Step 6: Check Fit and Assumptions

list(
  `McFadden R²`   = round(performance::r2_mcfadden(mod_full)$R2, 3),
  `HL p-value`    = round(hoslem.test(
                      x = as.numeric(brfss_logistic$fmd) - 1,
                      y = fitted(mod_full), g = 10)$p.value, 3),
  `AUC`           = round(as.numeric(auc(roc(
                      brfss_logistic$fmd, fitted(mod_full),
                      levels = c("No", "Yes"), direction = "<", quiet = TRUE))), 3),
  `Max VIF`       = round(max(car::vif(mod_full)), 2)
)
## $`McFadden R²`
## McFadden's R2 
##          0.09 
## 
## $`HL p-value`
## [1] 0.011
## 
## $AUC
## [1] 0.719
## 
## $`Max VIF`
## [1] 1.13

Step 7: Forest Plot of Final Model

tidy(mod_full, exponentiate = TRUE, conf.int = TRUE) |>
  filter(term != "(Intercept)") |>
  ggplot(aes(x = estimate, y = fct_reorder(term, estimate))) +
  geom_vline(xintercept = 1, linetype = "dashed", color = "grey50") +
  geom_pointrange(aes(xmin = conf.low, xmax = conf.high),
                  color = "steelblue", linewidth = 0.8) +
  scale_x_log10() +
  labs(title = "Adjusted Odds Ratios for Frequent Mental Distress",
       x = "Adjusted OR (log scale)", y = NULL) +
  theme_minimal()


Part 3: Reporting Results

A Publication-Ready Paragraph

In adjusted models, current smokers had X.XX times the odds of frequent mental distress compared with former or never smokers (aOR = X.XX; 95% CI: X.XX, X.XX). Each additional hour of sleep was associated with X% lower odds of FMD (aOR = X.XX; 95% CI: X.XX, X.XX). After adjustment for demographic, behavioral, and socioeconomic covariates, regular exercise remained protective (aOR = X.XX; 95% CI: X.XX, X.XX). The likelihood ratio test for an exercise × sex interaction was not statistically significant (p = X.XX), and stratum-specific ORs were similar in magnitude, suggesting that the protective association does not differ meaningfully by sex.

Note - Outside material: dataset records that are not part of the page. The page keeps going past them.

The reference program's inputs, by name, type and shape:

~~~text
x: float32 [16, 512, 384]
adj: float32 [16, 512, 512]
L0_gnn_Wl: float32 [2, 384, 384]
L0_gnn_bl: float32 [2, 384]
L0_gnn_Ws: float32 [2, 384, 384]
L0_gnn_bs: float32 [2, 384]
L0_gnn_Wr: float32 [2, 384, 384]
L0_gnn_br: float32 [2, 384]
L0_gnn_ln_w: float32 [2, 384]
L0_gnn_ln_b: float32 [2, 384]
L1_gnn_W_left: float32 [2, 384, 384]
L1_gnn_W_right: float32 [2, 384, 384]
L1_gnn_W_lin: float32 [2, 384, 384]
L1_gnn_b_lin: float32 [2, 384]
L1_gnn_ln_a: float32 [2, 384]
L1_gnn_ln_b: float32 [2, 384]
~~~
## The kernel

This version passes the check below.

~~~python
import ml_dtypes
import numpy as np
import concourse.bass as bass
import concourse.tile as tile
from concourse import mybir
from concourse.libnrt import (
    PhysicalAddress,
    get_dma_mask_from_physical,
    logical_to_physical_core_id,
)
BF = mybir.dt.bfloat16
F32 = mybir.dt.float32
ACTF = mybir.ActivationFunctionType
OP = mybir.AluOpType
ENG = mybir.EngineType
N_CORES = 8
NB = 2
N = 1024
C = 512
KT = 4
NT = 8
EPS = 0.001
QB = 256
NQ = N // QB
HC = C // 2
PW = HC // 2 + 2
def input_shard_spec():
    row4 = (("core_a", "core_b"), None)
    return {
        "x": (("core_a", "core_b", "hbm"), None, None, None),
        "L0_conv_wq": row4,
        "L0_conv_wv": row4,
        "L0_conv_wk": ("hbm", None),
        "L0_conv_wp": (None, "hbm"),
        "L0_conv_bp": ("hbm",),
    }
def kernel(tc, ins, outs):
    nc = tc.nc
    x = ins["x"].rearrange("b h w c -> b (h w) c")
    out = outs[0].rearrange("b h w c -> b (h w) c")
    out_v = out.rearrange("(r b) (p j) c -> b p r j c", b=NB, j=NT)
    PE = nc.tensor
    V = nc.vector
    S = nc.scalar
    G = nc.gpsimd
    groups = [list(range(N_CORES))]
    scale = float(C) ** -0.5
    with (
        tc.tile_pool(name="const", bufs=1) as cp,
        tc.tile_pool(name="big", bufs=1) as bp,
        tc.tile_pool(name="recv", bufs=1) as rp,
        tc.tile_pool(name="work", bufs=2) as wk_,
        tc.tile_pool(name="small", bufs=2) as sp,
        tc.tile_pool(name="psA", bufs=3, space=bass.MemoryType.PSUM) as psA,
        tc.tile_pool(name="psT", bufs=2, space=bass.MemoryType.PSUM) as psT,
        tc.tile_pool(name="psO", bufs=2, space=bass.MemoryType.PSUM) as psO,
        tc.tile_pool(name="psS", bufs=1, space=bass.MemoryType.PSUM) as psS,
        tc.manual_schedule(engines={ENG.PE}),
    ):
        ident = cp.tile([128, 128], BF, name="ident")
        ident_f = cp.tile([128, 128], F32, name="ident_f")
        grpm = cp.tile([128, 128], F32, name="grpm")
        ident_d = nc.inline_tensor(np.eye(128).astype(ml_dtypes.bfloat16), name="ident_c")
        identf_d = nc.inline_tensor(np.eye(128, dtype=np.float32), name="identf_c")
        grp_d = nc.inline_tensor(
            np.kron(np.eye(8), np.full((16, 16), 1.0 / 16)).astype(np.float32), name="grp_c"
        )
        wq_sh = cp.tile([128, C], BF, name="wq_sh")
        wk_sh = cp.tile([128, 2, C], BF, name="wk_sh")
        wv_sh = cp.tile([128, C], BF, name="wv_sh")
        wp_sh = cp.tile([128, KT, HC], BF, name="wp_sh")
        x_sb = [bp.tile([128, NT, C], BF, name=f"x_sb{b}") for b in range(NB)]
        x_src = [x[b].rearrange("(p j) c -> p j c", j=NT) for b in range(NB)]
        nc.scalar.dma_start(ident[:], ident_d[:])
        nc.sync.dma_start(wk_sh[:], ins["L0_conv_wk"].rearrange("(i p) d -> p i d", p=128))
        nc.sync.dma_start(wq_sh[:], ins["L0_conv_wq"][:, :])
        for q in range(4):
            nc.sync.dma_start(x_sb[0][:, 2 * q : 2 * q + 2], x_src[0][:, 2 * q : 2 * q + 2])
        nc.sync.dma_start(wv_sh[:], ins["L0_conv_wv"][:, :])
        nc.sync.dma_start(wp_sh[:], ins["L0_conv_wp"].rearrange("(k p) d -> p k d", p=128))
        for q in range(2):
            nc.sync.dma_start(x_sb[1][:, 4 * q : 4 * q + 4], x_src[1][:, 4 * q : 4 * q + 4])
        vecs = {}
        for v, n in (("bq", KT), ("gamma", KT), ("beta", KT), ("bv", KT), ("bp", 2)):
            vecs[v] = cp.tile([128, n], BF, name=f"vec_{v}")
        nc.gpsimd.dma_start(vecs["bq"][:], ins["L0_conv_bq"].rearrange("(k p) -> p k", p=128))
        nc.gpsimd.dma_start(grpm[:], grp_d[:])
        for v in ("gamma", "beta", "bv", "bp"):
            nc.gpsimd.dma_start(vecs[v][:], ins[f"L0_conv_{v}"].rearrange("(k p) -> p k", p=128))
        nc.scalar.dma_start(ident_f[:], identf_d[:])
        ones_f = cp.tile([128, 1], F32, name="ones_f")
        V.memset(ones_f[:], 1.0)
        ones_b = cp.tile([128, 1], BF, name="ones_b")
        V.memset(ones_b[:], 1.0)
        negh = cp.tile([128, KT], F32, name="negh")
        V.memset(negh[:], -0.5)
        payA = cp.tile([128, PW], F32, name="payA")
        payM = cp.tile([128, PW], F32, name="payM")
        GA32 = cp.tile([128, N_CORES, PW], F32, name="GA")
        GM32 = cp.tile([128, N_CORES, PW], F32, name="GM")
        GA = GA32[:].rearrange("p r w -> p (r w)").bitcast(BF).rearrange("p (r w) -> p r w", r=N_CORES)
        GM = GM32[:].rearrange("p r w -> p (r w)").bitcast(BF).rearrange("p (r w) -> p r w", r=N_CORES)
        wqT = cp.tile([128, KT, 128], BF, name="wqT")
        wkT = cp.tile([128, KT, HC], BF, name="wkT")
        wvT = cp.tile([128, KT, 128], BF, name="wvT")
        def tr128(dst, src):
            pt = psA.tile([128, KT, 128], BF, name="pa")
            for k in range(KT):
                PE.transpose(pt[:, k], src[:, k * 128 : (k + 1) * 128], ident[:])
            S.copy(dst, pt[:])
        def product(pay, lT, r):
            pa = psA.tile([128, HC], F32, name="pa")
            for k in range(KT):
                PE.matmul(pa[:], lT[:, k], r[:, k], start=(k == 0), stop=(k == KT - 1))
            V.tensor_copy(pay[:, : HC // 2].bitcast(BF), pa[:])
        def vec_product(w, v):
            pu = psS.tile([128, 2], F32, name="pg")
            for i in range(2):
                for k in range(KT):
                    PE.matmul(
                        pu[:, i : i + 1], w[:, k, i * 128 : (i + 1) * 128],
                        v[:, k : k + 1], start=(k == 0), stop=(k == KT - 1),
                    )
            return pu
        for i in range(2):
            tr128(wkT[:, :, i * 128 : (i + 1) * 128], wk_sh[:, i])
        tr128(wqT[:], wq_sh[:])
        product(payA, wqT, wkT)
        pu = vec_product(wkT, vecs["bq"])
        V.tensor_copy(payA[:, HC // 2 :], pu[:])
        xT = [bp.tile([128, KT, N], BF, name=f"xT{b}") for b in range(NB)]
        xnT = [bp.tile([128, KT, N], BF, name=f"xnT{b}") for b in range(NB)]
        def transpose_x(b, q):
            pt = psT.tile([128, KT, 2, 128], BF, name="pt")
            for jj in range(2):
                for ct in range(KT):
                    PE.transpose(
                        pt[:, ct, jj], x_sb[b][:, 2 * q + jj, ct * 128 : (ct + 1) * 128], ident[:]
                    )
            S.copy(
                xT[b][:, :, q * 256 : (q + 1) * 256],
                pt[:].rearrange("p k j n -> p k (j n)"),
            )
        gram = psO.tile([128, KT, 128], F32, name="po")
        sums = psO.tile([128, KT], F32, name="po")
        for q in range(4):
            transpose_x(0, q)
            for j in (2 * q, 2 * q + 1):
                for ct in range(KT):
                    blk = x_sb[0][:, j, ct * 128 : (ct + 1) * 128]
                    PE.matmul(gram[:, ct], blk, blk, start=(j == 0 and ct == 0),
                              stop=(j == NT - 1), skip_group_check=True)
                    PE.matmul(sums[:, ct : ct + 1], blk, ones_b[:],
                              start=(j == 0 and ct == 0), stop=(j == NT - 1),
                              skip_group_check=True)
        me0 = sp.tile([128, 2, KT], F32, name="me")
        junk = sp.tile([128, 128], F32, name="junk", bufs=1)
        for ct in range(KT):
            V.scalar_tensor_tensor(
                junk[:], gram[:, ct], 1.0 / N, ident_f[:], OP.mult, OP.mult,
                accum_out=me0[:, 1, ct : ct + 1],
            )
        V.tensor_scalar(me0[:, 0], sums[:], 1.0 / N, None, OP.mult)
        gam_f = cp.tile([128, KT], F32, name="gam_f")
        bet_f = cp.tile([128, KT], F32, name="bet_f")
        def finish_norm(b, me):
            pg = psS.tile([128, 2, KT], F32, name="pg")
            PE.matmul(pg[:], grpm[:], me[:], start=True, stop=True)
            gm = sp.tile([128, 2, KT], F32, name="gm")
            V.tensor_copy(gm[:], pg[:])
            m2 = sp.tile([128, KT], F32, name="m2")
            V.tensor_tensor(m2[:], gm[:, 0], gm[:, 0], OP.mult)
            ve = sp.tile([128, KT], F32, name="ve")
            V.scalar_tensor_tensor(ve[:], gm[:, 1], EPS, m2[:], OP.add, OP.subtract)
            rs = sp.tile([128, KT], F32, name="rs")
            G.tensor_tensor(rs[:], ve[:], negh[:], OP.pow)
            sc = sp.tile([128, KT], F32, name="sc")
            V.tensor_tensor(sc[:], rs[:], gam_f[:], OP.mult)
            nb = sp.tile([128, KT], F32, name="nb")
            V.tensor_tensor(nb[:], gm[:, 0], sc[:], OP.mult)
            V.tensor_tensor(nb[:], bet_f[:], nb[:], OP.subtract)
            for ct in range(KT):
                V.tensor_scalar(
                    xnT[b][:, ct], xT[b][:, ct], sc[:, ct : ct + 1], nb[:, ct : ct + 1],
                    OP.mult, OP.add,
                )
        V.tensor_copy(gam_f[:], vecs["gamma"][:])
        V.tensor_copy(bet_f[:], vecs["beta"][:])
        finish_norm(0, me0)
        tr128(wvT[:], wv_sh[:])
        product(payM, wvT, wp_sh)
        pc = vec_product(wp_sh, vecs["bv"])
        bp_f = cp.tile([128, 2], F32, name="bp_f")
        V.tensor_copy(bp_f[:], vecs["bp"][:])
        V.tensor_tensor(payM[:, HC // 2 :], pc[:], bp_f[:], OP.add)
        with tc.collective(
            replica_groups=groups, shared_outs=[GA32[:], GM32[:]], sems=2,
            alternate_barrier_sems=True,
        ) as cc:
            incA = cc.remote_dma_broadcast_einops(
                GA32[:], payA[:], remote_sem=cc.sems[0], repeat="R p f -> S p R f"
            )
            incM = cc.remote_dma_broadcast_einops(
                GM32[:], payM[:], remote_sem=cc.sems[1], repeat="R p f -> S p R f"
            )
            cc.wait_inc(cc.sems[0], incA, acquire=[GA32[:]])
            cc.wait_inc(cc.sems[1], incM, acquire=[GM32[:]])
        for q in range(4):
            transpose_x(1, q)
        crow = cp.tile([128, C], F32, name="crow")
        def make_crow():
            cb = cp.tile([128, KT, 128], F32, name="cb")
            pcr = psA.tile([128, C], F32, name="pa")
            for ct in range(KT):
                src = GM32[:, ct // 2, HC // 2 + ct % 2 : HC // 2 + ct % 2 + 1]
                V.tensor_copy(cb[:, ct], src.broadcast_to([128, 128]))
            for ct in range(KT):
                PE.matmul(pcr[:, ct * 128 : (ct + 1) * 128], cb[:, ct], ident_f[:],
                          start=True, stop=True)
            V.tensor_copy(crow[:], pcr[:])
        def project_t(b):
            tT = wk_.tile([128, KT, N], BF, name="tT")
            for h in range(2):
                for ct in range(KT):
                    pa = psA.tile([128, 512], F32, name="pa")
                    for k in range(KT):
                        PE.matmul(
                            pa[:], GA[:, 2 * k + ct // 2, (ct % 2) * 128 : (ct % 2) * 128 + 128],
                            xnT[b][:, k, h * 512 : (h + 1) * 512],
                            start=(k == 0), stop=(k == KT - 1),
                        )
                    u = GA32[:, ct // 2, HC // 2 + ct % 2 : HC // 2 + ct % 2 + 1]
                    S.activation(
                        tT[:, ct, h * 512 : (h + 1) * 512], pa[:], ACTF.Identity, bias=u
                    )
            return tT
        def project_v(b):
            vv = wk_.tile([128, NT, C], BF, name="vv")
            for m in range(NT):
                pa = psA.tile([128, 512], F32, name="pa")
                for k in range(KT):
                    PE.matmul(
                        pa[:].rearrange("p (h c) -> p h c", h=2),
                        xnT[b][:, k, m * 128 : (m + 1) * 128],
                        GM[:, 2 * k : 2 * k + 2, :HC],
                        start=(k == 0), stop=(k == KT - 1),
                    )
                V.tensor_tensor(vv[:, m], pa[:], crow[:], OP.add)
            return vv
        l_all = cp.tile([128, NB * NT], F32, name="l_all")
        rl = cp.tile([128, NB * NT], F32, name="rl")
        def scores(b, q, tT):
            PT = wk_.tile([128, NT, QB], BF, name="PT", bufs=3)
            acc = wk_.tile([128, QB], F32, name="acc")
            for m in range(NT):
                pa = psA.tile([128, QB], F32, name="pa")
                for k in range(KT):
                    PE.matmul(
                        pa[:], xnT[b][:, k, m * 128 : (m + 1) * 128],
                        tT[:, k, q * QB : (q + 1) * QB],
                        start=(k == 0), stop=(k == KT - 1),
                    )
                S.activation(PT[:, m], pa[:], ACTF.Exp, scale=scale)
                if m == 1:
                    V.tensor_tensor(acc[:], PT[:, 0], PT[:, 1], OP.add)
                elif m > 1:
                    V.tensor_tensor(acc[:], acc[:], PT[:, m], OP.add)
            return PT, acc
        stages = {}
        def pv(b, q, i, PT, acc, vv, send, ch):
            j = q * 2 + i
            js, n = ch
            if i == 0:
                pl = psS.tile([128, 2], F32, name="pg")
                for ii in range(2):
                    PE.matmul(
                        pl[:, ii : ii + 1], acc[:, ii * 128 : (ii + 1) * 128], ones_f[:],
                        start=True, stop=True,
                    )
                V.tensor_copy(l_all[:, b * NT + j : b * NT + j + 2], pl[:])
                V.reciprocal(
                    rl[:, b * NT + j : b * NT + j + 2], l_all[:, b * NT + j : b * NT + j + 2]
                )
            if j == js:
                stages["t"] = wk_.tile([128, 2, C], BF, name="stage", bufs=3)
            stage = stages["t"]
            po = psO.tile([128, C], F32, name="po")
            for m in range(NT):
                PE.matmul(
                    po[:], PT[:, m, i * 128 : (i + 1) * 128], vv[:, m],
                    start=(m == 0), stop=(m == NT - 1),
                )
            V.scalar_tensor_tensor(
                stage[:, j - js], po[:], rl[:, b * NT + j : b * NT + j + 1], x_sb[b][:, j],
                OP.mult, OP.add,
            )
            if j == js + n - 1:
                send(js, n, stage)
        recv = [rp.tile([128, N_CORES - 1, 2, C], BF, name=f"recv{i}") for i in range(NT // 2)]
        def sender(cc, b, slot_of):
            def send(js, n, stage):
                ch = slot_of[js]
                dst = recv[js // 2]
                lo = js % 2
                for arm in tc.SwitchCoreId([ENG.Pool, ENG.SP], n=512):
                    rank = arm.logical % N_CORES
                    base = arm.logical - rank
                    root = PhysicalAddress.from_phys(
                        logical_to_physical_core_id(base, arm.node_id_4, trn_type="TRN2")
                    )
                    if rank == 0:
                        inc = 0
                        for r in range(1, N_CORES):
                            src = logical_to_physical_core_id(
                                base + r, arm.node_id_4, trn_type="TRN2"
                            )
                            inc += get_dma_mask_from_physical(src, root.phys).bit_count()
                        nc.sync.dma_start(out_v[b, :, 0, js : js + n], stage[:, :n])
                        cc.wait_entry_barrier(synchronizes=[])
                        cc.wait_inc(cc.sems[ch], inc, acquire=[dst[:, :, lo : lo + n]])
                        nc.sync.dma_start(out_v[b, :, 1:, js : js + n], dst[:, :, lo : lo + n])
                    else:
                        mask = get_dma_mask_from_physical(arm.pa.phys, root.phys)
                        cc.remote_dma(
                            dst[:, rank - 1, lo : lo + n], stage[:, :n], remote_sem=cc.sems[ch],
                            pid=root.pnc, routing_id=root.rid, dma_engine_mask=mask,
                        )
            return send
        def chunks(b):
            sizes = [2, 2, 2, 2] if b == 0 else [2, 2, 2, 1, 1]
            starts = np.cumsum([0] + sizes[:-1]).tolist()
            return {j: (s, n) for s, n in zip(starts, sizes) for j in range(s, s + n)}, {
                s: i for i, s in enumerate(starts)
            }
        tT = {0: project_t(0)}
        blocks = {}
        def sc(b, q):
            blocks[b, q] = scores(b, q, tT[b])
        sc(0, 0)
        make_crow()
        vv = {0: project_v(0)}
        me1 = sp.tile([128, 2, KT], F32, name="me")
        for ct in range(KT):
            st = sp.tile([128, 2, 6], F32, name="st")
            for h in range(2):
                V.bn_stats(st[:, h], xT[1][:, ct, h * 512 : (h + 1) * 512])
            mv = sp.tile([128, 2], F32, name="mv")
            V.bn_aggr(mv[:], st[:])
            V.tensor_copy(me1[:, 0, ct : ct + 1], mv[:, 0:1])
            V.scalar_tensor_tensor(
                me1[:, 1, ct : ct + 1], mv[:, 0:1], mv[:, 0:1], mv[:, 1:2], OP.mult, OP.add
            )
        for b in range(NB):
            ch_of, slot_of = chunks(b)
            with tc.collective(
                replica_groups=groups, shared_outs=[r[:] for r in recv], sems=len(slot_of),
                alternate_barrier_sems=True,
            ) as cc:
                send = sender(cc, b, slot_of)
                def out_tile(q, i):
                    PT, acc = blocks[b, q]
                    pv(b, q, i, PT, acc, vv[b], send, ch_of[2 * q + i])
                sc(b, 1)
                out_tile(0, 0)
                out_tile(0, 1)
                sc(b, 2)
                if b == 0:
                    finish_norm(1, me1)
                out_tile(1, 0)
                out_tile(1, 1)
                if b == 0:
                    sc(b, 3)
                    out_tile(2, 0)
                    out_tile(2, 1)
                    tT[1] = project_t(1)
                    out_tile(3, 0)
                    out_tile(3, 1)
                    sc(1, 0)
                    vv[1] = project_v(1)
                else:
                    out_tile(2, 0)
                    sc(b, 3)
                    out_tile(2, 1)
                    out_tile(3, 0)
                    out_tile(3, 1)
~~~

What Every Logistic Regression Paper Should Report

  1. Sample size and outcome prevalence
  2. Table 1 stratified by outcome
  3. Crude and adjusted ORs with 95% CIs (not just p-values)
  4. Which covariates were included and why (DAG, prior literature, change-in-estimate)
  5. Tests of effect modification that were planned
  6. Goodness-of-fit and discrimination metrics (HL or calibration plot, AUC)
  7. Software and packages with versions

Part 4: Common Pitfalls

Common Pitfalls in Logistic Regression
Pitfall Fix
Reporting p-values without ORs and CIs Always show point estimates with 95% CIs
Stepwise selection on small samples Use a DAG; pre-specify covariates
Adjusting for mediators Draw a DAG; do not adjust on the causal pathway
Adjusting for colliders Avoid conditioning on common effects of exposure and outcome
Ignoring the rare-events rule (EPV < 10) Aim for ≥ 10 events per predictor; use penalized methods if not
Interpreting OR as relative risk when outcome is common Use log-binomial or modified Poisson when prevalence > ~10%
Forgetting to check linearity in the logit Restricted cubic splines or LOWESS-of-logit plots
Reporting only the p-value of an interaction Always show stratum-specific estimates

Summary

Step Key Action
1. Question Anchor your model in a clear research question and DAG
2. Screen Univariable models inform but do not select
3. Build Include confounders identified a priori
4. Confound Compare crude vs adjusted; 10% rule of thumb
5. Modify Plan interactions; report stratum-specific estimates
6. Check Fit, calibration, discrimination, diagnostics
7. Report ORs + CIs, narrative interpretation, full transparency

Next Lecture (April 23)

  • Poisson regression for count outcomes
  • Survival analysis: an introduction

References

  • Kleinbaum, D. G., Kupper, L. L., Nizam, A., & Rosenberg, E. S. (2013). Applied Regression Analysis and Other Multivariable Methods (5th ed.), Chapters 22-23.
  • Hosmer, D. W., Lemeshow, S., & Sturdivant, R. X. (2013). Applied Logistic Regression (3rd ed.). Wiley.
  • Vittinghoff, E., et al. (2012). Regression Methods in Biostatistics (2nd ed.). Springer.
  • Greenland, S. (1989). Modeling and variable selection in epidemiologic analysis. American Journal of Public Health, 79(3), 340-349.

No lab activity for this lecture — you have practiced this workflow in the previous three labs.